Apparently Peter the Great brought sunflowers to Russia from Holland. Whether he fancied smoking the leaves, or simply the joy of a heirbloom flowerbud salad, I do not know, but it did take off (partly for religious reasons) and even made it all the way to top by becoming Russia’s national flower. Beyond the occasional ornamental (in my youth there were competitions to grow the longest plant) they are not seen in Holland these days. Surely due to the rampant lack of leadership in the country. Poor Vincent van Gogh had to go all the way to Arles to paint them, and that trip did not end well.
Didn’t Raleigh introduce and/or popularize tobacco? There is definitely a Big Men meta-narrative of plant introduction/collecting. I’ve used it myself, in the collecting manual, as it is a useful way of engaging the uninitiated. And fun to boot.
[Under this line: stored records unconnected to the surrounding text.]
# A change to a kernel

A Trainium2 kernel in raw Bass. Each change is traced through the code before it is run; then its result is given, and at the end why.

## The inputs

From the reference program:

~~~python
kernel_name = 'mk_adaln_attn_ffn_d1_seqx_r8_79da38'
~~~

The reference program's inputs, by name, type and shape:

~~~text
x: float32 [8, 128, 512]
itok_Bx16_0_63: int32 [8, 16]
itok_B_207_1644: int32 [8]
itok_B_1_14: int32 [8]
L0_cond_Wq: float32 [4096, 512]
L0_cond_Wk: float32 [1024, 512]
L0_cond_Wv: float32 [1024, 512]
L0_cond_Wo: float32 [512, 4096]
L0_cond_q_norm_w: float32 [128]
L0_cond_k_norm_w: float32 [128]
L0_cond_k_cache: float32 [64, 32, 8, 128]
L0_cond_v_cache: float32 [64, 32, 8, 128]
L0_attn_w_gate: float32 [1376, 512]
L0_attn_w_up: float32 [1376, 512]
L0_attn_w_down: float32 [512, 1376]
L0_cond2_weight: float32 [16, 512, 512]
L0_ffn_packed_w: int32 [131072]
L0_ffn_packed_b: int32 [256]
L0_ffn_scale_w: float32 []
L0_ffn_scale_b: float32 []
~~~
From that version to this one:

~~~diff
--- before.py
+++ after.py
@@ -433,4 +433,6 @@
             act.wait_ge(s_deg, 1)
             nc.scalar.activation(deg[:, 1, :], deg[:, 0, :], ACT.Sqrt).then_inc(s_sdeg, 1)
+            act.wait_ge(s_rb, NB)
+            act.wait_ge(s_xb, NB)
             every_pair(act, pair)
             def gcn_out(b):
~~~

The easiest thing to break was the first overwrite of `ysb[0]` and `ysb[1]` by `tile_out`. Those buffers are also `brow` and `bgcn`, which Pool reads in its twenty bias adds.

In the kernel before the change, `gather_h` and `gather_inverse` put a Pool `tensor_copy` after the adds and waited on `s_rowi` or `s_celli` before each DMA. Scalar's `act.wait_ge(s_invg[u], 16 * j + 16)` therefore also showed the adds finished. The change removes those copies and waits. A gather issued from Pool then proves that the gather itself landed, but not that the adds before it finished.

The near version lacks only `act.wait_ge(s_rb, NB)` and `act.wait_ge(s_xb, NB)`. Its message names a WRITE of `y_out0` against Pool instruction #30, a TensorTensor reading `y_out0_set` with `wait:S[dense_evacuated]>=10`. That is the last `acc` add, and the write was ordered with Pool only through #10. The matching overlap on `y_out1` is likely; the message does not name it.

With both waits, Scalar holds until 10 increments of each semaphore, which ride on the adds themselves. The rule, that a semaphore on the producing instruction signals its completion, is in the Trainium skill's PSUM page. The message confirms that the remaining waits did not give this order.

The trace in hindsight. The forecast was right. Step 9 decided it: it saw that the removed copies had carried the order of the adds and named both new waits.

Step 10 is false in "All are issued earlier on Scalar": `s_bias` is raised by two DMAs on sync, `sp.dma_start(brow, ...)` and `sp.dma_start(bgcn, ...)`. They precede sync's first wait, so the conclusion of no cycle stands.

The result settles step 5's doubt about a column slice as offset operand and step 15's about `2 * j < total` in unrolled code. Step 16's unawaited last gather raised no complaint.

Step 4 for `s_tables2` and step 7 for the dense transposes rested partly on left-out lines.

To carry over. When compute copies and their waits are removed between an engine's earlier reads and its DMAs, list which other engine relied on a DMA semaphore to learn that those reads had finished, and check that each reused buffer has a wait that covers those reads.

The competing meta-narrative, of course, sees the efforts of millions of oppressed peasants saving and exchanging seeds with their neighbours as more important. Following the terminology popularized by the puncuated equilibrium vs gradualist argument in evolution, one could, I suppose, characterize the two positions as collecting by jerks and collecting by creeps.
Nice. In this case both are obviously on-going and relevant to understand agbiodiv. I wonder if, like in Evolution, anyone would argue that one is important and the other is not. Do genebank breeder types emphasize the value of jerks, whereas the grassroot diversity fair in situ types focus on creeps? The relative contribution of the two processes will differ by crop and region and figuring that should make for interesting research (and action). As for the terminology I would say diffusion, not collection. So “diffusion by creeps and (not or) diffusion by jerks”. I believe this makes Columbus (c.s.) the greatest jerk in history.
In the case of Carolina Gold not the role of “oppressed peasants”, but that of African farmers and African slaves on colonial plantations is emphasized (by Judith Carney). With shaky genetic inferences and interesting historical speculation a “jerk” role is claimed for Uncle Ben.
It is more important, however, to know more about the anonymous creeps, and not just because in order to make jerks out of them. You can’t eat fame.